En Suisse, nous nous cramponnons comme des fous au téléphone et dépensons beaucoup d’argent au marketing pour cela. Mais personne ne veut être appelé au téléphone. Les entreprises pensent que les clients le souhaitent parce qu’ils se manifestent par téléphone en cas de problème. Le principe gravé dans le marbre consiste alors à contacter le client via le même canal. À ce niveau, je vois un énorme potentiel d’amélioration de l’expérience client, surtout pour le service à la clientèle. Le Marketing et la Vente font souvent du bon travail pour les campagnes, mais le service à la clientèle ne peut pas assurer par la suite car les moyens manquent. Ici, les entreprises ne hiérarchisent pas par «moments de vérité».
Selon vous, à quelle phase porte-t-on trop peu d’attention dans le processus de gestion des campagnes?
À la phase d’analyse. Nous sommes encore trop mus par le marketing classique qui privilégie la créativité. Les campagnes sont considérées comme réussies si le processus créatif recommence à chaque fois. Cela nous permet certes d’offrir un fort potentiel d’apprentissage. En revanche, dans le cadre du travail d’analyse, nous faisons a priori toujours la même chose, mais en modifiant certains paramètres, et nous en apprenons plus sur les clients grâce aux résultats. Dans le cadre de la gestion des campagnes, il faudrait se concentrer davantage sur l’apprentissage basé sur les données. Malheureusement, cette phase est souvent oubliée dès la planification. Chaque spécialiste du marketing le sait: pour la phase de planification, la partie créative de la campagne et la mise en œuvre sur le marché, il faut des budgets associés. Par contre, le budget pour l’analyse dédié à l’apprentissage manque souvent à l’appel. Si une campagne est créative et bien mise en œuvre, mais que les erreurs passées sont répétées par manque de données, alors je considère que le management est «idiot».

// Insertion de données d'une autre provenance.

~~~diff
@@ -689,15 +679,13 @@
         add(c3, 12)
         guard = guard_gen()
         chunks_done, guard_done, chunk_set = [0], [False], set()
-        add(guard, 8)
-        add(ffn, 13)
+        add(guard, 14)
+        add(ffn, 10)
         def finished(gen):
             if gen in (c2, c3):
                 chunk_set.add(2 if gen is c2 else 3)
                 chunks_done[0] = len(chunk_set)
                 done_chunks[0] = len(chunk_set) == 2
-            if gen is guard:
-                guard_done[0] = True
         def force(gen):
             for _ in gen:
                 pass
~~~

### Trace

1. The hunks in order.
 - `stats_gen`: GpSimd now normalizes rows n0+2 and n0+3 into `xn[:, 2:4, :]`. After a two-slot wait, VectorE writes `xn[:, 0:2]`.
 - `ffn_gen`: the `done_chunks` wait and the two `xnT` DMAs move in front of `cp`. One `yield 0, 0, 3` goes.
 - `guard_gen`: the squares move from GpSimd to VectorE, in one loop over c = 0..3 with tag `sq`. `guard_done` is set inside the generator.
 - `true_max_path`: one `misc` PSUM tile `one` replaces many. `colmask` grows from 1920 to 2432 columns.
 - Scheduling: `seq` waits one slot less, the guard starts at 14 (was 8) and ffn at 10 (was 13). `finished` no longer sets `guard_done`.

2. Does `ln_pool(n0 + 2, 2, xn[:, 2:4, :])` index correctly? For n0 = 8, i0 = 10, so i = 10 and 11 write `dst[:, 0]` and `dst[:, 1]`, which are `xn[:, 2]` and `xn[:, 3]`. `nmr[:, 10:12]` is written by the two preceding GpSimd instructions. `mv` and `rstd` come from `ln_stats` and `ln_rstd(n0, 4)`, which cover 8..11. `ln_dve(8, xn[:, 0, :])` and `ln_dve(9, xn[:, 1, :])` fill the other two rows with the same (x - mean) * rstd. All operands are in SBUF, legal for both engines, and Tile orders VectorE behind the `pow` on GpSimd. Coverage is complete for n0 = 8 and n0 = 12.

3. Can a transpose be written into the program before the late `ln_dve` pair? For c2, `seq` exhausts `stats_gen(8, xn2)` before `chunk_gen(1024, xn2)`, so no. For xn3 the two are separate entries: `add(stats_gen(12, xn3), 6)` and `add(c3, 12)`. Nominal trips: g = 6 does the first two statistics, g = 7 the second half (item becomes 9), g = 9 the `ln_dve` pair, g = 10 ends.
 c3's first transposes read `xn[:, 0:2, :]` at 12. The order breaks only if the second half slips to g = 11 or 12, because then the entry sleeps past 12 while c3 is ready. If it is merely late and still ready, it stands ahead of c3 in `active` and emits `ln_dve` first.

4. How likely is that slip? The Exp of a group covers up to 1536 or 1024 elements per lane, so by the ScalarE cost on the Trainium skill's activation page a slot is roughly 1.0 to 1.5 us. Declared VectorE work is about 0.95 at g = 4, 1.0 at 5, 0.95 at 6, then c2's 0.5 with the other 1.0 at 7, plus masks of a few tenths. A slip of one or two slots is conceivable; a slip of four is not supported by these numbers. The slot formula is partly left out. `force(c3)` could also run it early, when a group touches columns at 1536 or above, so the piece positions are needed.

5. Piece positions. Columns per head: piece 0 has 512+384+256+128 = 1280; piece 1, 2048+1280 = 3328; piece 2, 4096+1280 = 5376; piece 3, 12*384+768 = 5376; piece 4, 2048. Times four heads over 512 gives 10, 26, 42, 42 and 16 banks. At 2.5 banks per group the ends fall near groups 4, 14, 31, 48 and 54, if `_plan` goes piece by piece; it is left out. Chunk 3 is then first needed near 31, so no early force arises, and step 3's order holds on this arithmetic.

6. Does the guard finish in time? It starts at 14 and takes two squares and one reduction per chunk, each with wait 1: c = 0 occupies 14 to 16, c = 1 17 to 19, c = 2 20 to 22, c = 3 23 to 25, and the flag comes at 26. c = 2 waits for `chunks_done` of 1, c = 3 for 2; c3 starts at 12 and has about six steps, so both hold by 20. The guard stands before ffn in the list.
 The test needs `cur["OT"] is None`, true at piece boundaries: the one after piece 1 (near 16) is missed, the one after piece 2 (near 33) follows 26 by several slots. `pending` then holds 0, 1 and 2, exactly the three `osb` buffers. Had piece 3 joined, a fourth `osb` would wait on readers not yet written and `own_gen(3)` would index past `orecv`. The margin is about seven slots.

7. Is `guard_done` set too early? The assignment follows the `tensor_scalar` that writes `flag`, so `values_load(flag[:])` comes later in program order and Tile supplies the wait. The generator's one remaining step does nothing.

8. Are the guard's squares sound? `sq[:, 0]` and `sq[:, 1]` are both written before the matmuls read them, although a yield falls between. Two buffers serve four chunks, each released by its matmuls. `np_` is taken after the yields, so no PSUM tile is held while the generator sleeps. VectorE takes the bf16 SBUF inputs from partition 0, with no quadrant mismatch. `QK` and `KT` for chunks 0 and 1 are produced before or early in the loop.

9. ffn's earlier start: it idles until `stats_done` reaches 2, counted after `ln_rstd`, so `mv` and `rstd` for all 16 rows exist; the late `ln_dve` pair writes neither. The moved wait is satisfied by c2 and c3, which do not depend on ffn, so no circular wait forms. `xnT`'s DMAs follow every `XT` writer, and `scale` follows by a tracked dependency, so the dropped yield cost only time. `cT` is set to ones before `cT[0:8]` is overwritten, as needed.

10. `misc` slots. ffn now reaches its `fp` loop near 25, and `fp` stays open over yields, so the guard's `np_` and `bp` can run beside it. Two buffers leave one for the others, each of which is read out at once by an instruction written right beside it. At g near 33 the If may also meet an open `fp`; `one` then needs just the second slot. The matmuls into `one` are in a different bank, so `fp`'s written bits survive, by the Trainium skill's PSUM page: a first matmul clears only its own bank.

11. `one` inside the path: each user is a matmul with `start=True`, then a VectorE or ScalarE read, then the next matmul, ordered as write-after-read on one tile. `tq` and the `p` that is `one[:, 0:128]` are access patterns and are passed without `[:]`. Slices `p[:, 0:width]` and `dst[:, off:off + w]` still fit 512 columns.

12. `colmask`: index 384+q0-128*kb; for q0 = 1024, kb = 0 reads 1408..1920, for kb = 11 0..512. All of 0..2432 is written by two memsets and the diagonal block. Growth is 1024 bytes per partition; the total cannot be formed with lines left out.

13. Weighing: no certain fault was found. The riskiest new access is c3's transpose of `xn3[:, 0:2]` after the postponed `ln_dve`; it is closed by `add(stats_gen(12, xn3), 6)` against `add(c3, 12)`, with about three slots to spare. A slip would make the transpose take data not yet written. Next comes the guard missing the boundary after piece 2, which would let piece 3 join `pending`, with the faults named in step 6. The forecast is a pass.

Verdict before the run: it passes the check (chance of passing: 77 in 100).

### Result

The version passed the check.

La gestion des campagnes est un élément du CRM. Comment l’intégrer dans la stratégie CRM?
Le CRM est une affaire de relations. Une relation naît d’une suite de bonnes expériences successives. Le CRM est ainsi étroitement apparenté à l’expérience client. Pour élaborer la stratégie CRM, le management des entreprises doit se poser cinq questions: connaissons-nous le Journey de nos clients? De quel sujet devrions-nous parler dans le cadre de la relation avec nos clients? Ce dialogue peut-il et devrait-il être automatisé? Disposons-nous de l’infrastructure nécessaire? Et disposons-nous des données nécessaires à la diffusion des messages à nos clients? Les réponses à ces cinq questions permettront alors de bien intégrer les campagnes à la stratégie CRM. Malheureusement, le CRM et la gestion des campagnes dépendent souvent de sections différentes et divers logiciels sont utilisés. Le Marketing s’occupe des campagnes, l’Informatique du système CRM. Cette erreur doit être éliminée, par une gestion de la clientèle intégrale qui comprenne les deux approches.
Le prof. Nils Hafner enseigne à l’Institut des services financiers (IFZ), Zoug de la Haute École de Lucerne, Économie. Il fait partie des pionniers en matière de Customer Relationship Management (CRM) et a conçu le premier programme de master en CRM de l’espace germanophone. Outre ses spécialités que sont le CRM, la gestion de la clientèle et la fidélisation de la clientèle, il fait également autorité dans les domaines de la gestion des changements, du développement des organisations et du marketing des services financiers.